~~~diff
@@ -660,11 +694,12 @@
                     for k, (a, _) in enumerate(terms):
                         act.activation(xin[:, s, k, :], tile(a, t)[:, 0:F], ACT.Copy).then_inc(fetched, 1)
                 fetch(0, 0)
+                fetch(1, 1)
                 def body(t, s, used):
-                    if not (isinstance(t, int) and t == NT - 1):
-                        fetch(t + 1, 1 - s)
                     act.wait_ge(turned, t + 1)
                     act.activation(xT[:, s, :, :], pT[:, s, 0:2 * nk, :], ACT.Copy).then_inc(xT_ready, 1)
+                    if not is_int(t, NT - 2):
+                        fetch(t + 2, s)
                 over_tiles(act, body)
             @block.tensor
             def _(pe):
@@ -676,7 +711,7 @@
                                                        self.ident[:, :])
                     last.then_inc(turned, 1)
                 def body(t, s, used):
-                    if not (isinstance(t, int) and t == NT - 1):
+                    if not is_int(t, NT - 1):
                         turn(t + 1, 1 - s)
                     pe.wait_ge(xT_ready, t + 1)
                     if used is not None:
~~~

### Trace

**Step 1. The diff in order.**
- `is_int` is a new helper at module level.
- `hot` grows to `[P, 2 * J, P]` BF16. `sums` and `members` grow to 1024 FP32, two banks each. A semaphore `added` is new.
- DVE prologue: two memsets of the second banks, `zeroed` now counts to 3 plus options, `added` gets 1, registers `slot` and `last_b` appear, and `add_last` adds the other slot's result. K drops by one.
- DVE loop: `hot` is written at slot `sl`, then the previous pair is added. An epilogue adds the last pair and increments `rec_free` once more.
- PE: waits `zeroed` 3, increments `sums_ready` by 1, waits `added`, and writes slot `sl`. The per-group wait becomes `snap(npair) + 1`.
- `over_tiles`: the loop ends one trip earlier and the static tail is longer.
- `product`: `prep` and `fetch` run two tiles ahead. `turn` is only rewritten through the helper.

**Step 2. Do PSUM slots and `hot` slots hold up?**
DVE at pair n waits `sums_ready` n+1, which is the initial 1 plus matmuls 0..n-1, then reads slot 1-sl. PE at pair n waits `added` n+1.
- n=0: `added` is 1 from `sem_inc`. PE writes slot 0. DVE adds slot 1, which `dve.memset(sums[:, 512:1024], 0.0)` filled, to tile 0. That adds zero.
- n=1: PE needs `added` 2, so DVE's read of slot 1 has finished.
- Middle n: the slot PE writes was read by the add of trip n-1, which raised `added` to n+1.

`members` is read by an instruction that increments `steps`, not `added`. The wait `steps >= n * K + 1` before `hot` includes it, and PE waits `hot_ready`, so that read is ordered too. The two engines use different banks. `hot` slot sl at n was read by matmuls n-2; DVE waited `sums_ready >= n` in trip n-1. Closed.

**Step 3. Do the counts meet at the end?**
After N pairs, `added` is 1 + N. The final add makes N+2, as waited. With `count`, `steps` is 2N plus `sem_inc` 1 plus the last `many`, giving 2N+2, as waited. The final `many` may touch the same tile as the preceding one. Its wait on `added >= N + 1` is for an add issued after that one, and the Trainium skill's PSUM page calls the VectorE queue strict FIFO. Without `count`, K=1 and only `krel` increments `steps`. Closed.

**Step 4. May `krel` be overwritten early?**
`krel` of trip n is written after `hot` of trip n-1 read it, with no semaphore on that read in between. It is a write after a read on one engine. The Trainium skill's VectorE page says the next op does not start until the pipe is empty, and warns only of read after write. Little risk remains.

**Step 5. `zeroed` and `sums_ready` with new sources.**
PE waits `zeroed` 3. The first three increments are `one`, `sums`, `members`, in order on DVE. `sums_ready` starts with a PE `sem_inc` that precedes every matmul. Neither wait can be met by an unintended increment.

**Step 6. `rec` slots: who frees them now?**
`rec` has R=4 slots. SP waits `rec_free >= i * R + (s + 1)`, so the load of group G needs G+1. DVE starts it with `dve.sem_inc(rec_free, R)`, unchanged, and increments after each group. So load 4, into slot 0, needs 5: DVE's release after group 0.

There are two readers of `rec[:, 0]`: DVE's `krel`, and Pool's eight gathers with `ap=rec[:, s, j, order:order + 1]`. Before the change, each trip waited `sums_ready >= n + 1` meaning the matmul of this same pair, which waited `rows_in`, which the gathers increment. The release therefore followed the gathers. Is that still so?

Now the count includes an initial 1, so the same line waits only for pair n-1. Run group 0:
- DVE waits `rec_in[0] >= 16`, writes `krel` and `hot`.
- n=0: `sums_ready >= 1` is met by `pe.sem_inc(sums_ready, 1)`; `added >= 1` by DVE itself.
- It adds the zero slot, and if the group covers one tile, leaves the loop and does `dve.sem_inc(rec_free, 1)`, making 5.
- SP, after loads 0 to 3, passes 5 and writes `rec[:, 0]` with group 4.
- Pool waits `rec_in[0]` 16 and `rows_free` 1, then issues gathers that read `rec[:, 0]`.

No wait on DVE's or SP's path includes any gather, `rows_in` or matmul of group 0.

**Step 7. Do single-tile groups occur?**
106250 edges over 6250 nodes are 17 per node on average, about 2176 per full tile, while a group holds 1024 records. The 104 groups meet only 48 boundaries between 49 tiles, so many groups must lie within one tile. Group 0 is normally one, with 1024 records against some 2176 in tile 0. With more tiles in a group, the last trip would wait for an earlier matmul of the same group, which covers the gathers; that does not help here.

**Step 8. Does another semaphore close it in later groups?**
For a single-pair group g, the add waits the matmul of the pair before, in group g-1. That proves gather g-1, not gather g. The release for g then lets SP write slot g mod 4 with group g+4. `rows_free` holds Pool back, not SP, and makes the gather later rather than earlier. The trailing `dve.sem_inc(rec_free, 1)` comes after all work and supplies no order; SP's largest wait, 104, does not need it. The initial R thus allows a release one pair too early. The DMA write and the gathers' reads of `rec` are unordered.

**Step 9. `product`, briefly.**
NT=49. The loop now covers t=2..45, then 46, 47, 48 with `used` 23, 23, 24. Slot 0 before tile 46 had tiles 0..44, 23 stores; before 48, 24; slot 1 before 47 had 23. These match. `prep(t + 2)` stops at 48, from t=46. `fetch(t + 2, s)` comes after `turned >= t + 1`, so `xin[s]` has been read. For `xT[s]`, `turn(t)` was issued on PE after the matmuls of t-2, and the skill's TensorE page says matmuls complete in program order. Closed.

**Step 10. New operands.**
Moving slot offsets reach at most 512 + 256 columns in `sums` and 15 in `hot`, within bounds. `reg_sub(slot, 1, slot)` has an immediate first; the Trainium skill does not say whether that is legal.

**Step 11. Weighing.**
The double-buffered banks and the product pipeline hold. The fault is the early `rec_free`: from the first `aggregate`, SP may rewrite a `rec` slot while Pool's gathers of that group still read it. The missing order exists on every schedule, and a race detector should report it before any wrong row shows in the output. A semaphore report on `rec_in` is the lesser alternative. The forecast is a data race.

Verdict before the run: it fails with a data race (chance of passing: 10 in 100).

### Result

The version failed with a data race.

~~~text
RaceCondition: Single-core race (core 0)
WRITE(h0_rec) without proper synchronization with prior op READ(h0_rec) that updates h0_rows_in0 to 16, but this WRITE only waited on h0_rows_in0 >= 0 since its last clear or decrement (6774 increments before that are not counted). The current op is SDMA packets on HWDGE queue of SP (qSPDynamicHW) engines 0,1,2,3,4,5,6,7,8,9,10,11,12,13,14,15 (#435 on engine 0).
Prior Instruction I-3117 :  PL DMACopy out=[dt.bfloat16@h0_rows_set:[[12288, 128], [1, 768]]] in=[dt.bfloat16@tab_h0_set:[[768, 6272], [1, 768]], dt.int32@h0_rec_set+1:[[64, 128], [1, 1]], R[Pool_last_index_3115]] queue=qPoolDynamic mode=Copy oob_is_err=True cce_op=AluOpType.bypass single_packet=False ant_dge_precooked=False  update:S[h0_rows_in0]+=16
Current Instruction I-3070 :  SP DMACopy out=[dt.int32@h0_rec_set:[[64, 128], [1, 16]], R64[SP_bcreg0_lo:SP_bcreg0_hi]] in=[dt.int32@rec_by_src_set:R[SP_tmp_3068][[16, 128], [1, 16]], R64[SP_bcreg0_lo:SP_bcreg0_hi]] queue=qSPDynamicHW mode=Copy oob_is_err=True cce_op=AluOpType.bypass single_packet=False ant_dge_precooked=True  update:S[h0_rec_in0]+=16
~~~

## Exercise
Transcribe each line of the data above, unaltered, from the one where "- Middle n: the" appears to the one where "at the end?**" appears, inclusive of both.

## Task solution
- Middle n: the slot PE writes was read by the add of trip n-1, which raised `added` to n+1.

`members` is read by an instruction that increments `steps`, not `added`. The wait `steps >= n * K + 1` before `hot` includes it, and PE waits `hot_ready`, so that read is ordered too. The two engines use different banks. `hot` slot sl at n was read by matmuls n-2; DVE waited `sums_ready >= n` in trip n-1. Closed.

**Step 3. Do the counts meet at the end?**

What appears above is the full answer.